> Exercise requirements: Type out all the records once more, exactly.
§ §
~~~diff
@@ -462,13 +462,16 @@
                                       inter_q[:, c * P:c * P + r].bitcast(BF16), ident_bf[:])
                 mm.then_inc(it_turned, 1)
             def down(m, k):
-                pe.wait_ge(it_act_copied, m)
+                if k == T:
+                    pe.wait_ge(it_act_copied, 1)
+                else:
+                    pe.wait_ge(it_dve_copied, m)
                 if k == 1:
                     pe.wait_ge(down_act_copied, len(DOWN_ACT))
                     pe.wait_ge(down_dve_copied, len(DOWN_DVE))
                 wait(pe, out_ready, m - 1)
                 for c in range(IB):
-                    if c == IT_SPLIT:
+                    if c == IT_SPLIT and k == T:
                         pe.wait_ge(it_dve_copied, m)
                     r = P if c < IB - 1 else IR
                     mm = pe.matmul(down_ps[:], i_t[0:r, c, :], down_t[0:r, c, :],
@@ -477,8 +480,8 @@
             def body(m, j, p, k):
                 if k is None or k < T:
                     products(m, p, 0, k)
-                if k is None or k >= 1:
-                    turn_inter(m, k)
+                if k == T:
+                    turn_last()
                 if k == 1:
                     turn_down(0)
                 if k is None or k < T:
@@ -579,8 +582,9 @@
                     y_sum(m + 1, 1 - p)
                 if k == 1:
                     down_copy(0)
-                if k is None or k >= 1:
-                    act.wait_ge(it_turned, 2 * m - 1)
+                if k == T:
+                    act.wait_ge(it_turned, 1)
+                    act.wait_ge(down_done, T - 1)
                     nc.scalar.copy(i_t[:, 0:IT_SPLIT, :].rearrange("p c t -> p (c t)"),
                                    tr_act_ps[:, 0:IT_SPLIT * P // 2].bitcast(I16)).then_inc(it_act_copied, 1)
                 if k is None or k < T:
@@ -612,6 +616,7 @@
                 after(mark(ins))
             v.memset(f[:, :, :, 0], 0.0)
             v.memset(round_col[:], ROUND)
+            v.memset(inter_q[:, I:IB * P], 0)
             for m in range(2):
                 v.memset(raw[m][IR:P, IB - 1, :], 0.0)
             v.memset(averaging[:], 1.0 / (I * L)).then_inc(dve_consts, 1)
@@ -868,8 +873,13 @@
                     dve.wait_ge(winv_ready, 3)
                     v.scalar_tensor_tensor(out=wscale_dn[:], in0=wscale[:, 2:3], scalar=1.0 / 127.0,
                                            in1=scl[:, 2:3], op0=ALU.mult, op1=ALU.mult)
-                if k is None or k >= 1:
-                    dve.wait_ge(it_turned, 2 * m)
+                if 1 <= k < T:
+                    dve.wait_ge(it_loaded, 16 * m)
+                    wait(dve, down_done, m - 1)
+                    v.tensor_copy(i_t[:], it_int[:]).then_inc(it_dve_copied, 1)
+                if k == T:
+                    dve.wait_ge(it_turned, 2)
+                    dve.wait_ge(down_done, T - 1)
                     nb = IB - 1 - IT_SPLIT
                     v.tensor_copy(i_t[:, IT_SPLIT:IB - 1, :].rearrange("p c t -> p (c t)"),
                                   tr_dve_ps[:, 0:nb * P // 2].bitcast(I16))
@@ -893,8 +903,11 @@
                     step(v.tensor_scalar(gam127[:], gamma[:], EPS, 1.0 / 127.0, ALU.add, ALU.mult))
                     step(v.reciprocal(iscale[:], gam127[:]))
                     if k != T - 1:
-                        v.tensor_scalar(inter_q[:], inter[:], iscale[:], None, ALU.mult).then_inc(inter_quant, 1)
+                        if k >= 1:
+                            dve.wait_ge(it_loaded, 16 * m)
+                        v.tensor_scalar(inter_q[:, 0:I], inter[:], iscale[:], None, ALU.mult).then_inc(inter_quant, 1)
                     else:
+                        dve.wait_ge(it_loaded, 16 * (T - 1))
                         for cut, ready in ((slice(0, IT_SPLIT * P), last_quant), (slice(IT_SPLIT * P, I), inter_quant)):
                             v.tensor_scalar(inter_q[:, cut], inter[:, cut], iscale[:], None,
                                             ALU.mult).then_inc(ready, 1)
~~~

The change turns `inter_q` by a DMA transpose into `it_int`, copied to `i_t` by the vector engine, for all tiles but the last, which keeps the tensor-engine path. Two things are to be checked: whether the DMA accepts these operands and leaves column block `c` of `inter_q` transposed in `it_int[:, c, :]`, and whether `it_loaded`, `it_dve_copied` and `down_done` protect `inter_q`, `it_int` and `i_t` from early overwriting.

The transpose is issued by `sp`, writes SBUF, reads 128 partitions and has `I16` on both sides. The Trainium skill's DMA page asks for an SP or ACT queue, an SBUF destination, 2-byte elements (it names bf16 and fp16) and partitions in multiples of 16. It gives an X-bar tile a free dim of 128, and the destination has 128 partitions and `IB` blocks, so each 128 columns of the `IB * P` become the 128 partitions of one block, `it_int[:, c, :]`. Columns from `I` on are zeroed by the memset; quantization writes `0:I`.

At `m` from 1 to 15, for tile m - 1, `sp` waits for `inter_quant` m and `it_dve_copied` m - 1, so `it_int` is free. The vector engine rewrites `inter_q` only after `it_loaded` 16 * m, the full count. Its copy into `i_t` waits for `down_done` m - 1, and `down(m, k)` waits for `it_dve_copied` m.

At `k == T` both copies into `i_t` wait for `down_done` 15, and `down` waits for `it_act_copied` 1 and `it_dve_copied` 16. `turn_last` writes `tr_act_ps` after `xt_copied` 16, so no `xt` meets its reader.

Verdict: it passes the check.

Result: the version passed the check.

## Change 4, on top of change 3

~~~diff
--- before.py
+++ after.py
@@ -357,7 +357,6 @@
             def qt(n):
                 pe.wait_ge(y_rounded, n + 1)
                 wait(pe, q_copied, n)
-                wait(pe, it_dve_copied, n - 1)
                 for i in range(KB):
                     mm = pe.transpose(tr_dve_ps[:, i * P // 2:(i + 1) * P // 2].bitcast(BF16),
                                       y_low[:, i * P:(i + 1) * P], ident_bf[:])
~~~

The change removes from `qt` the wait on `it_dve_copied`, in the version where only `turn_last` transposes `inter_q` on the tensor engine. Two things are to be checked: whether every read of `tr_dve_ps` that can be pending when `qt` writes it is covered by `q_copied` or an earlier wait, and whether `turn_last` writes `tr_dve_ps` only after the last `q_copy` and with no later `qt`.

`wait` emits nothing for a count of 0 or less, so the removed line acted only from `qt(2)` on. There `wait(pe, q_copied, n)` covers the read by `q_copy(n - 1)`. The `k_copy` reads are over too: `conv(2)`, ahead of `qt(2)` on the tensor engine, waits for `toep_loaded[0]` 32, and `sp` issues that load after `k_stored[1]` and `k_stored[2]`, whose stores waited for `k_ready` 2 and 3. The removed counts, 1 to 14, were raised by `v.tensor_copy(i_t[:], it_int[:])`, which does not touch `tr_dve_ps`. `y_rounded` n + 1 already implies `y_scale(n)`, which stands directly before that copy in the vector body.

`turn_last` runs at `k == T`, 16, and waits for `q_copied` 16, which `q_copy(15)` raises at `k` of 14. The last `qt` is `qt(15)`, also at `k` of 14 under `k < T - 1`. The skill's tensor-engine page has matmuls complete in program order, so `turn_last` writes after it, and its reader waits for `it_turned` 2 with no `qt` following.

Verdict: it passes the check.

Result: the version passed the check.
§ §
> Exercise result:
~~~diff
@@ -462,13 +462,16 @@
                                       inter_q[:, c * P:c * P + r].bitcast(BF16), ident_bf[:])
                 mm.then_inc(it_turned, 1)
             def down(m, k):
-                pe.wait_ge(it_act_copied, m)
+                if k == T:
+                    pe.wait_ge(it_act_copied, 1)
+                else:
+                    pe.wait_ge(it_dve_copied, m)
                 if k == 1:
                     pe.wait_ge(down_act_copied, len(DOWN_ACT))
                     pe.wait_ge(down_dve_copied, len(DOWN_DVE))
                 wait(pe, out_ready, m - 1)
                 for c in range(IB):
-                    if c == IT_SPLIT:
+                    if c == IT_SPLIT and k == T:
                         pe.wait_ge(it_dve_copied, m)
                     r = P if c < IB - 1 else IR
                     mm = pe.matmul(down_ps[:], i_t[0:r, c, :], down_t[0:r, c, :],
@@ -477,8 +480,8 @@
             def body(m, j, p, k):
                 if k is None or k < T:
                     products(m, p, 0, k)
-                if k is None or k >= 1:
-                    turn_inter(m, k)
+                if k == T:
+                    turn_last()
                 if k == 1:
                     turn_down(0)
                 if k is None or k < T:
@@ -579,8 +582,9 @@
                     y_sum(m + 1, 1 - p)
                 if k == 1:
                     down_copy(0)
-                if k is None or k >= 1:
-                    act.wait_ge(it_turned, 2 * m - 1)
+                if k == T:
+                    act.wait_ge(it_turned, 1)
+                    act.wait_ge(down_done, T - 1)
                     nc.scalar.copy(i_t[:, 0:IT_SPLIT, :].rearrange("p c t -> p (c t)"),
                                    tr_act_ps[:, 0:IT_SPLIT * P // 2].bitcast(I16)).then_inc(it_act_copied, 1)
                 if k is None or k < T:
@@ -612,6 +616,7 @@
                 after(mark(ins))
             v.memset(f[:, :, :, 0], 0.0)
             v.memset(round_col[:], ROUND)
+            v.memset(inter_q[:, I:IB * P], 0)
             for m in range(2):
                 v.memset(raw[m][IR:P, IB - 1, :], 0.0)
             v.memset(averaging[:], 1.0 / (I * L)).then_inc(dve_consts, 1)
@@ -868,8 +873,13 @@
                     dve.wait_ge(winv_ready, 3)
                     v.scalar_tensor_tensor(out=wscale_dn[:], in0=wscale[:, 2:3], scalar=1.0 / 127.0,
                                            in1=scl[:, 2:3], op0=ALU.mult, op1=ALU.mult)
-                if k is None or k >= 1:
-                    dve.wait_ge(it_turned, 2 * m)
+                if 1 <= k < T:
+                    dve.wait_ge(it_loaded, 16 * m)
+                    wait(dve, down_done, m - 1)
+                    v.tensor_copy(i_t[:], it_int[:]).then_inc(it_dve_copied, 1)
+                if k == T:
+                    dve.wait_ge(it_turned, 2)
+                    dve.wait_ge(down_done, T - 1)
                     nb = IB - 1 - IT_SPLIT
                     v.tensor_copy(i_t[:, IT_SPLIT:IB - 1, :].rearrange("p c t -> p (c t)"),
                                   tr_dve_ps[:, 0:nb * P // 2].bitcast(I16))
@@ -893,8 +903,11 @@
                     step(v.tensor_scalar(gam127[:], gamma[:], EPS, 1.0 / 127.0, ALU.add, ALU.mult))
                     step(v.reciprocal(iscale[:], gam127[:]))
                     if k != T - 1:
-                        v.tensor_scalar(inter_q[:], inter[:], iscale[:], None, ALU.mult).then_inc(inter_quant, 1)
+                        if k >= 1:
+                            dve.wait_ge(it_loaded, 16 * m)
+                        v.tensor_scalar(inter_q[:, 0:I], inter[:], iscale[:], None, ALU.mult).then_inc(inter_quant, 1)
                     else:
+                        dve.wait_ge(it_loaded, 16 * (T - 1))
                         for cut, ready in ((slice(0, IT_SPLIT * P), last_quant), (slice(IT_SPLIT * P, I), inter_quant)):
                             v.tensor_scalar(inter_q[:, cut], inter[:, cut], iscale[:], None,
                                             ALU.mult).then_inc(ready, 1)
~~~

The change turns `inter_q` by a DMA transpose into `it_int`, copied to `i_t` by the vector engine, for all tiles but the last, which keeps the tensor-engine path. Two things are to be checked: whether the DMA accepts these operands and leaves column block `c` of `inter_q` transposed in `it_int[:, c, :]`, and whether `it_loaded`, `it_dve_copied` and `down_done` protect `inter_q`, `it_int` and `i_t` from early overwriting.

The transpose is issued by `sp`, writes SBUF, reads 128 partitions and has `I16` on both sides. The Trainium skill's DMA page asks for an SP or ACT queue, an SBUF destination, 2-byte elements (it names bf16 and fp16) and partitions in multiples of 16. It gives an X-bar tile a free dim of 128, and the destination has 128 partitions and `IB` blocks, so each 128 columns of the `IB * P` become the 128 partitions of one block, `it_int[:, c, :]`. Columns from `I` on are zeroed by the memset; quantization writes `0:I`.

At `m` from 1 to 15, for tile m - 1, `sp` waits for `inter_quant` m and `it_dve_copied` m - 1, so `it_int` is free. The vector engine rewrites `inter_q` only after `it_loaded` 16 * m, the full count. Its copy into `i_t` waits for `down_done` m - 1, and `down(m, k)` waits for `it_dve_copied` m.

At `k == T` both copies into `i_t` wait for `down_done` 15, and `down` waits for `it_act_copied` 1 and `it_dve_copied` 16. `turn_last` writes `tr_act_ps` after `xt_copied` 16, so no `xt` meets its reader.

Verdict: it passes the check.

Result: the version passed the check.

## Change 4, on top of change 3

~~~diff
--- before.py
+++ after.py
@@ -357,7 +357,6 @@
             def qt(n):
                 pe.wait_ge(y_rounded, n + 1)
                 wait(pe, q_copied, n)
-                wait(pe, it_dve_copied, n - 1)
                 for i in range(KB):
                     mm = pe.transpose(tr_dve_ps[:, i * P // 2:(i + 1) * P // 2].bitcast(BF16),
                                       y_low[:, i * P:(i + 1) * P], ident_bf[:])
~~~

The change removes from `qt` the wait on `it_dve_copied`, in the version where only `turn_last` transposes `inter_q` on the tensor engine. Two things are to be checked: whether every read of `tr_dve_ps` that can be pending when `qt` writes it is covered by `q_copied` or an earlier wait, and whether `turn_last` writes `tr_dve_ps` only after the last `q_copy` and with no later `qt`.

`wait` emits nothing for a count of 0 or less, so the removed line acted only from `qt(2)` on. There `wait(pe, q_copied, n)` covers the read by `q_copy(n - 1)`. The `k_copy` reads are over too: `conv(2)`, ahead of `qt(2)` on the tensor engine, waits for `toep_loaded[0]` 32, and `sp` issues that load after `k_stored[1]` and `k_stored[2]`, whose stores waited for `k_ready` 2 and 3. The removed counts, 1 to 14, were raised by `v.tensor_copy(i_t[:], it_int[:])`, which does not touch `tr_dve_ps`. `y_rounded` n + 1 already implies `y_scale(n)`, which stands directly before that copy in the vector body.

`turn_last` runs at `k == T`, 16, and waits for `q_copied` 16, which `q_copy(15)` raises at `k` of 14. The last `qt` is `qt(15)`, also at `k` of 14 under `k < T - 1`. The skill's tensor-engine page has matmuls complete in program order, so `turn_last` writes after it, and its reader waits for `it_turned` 2 with no `qt` following.

Verdict: it passes the check.

Result: the version passed the check.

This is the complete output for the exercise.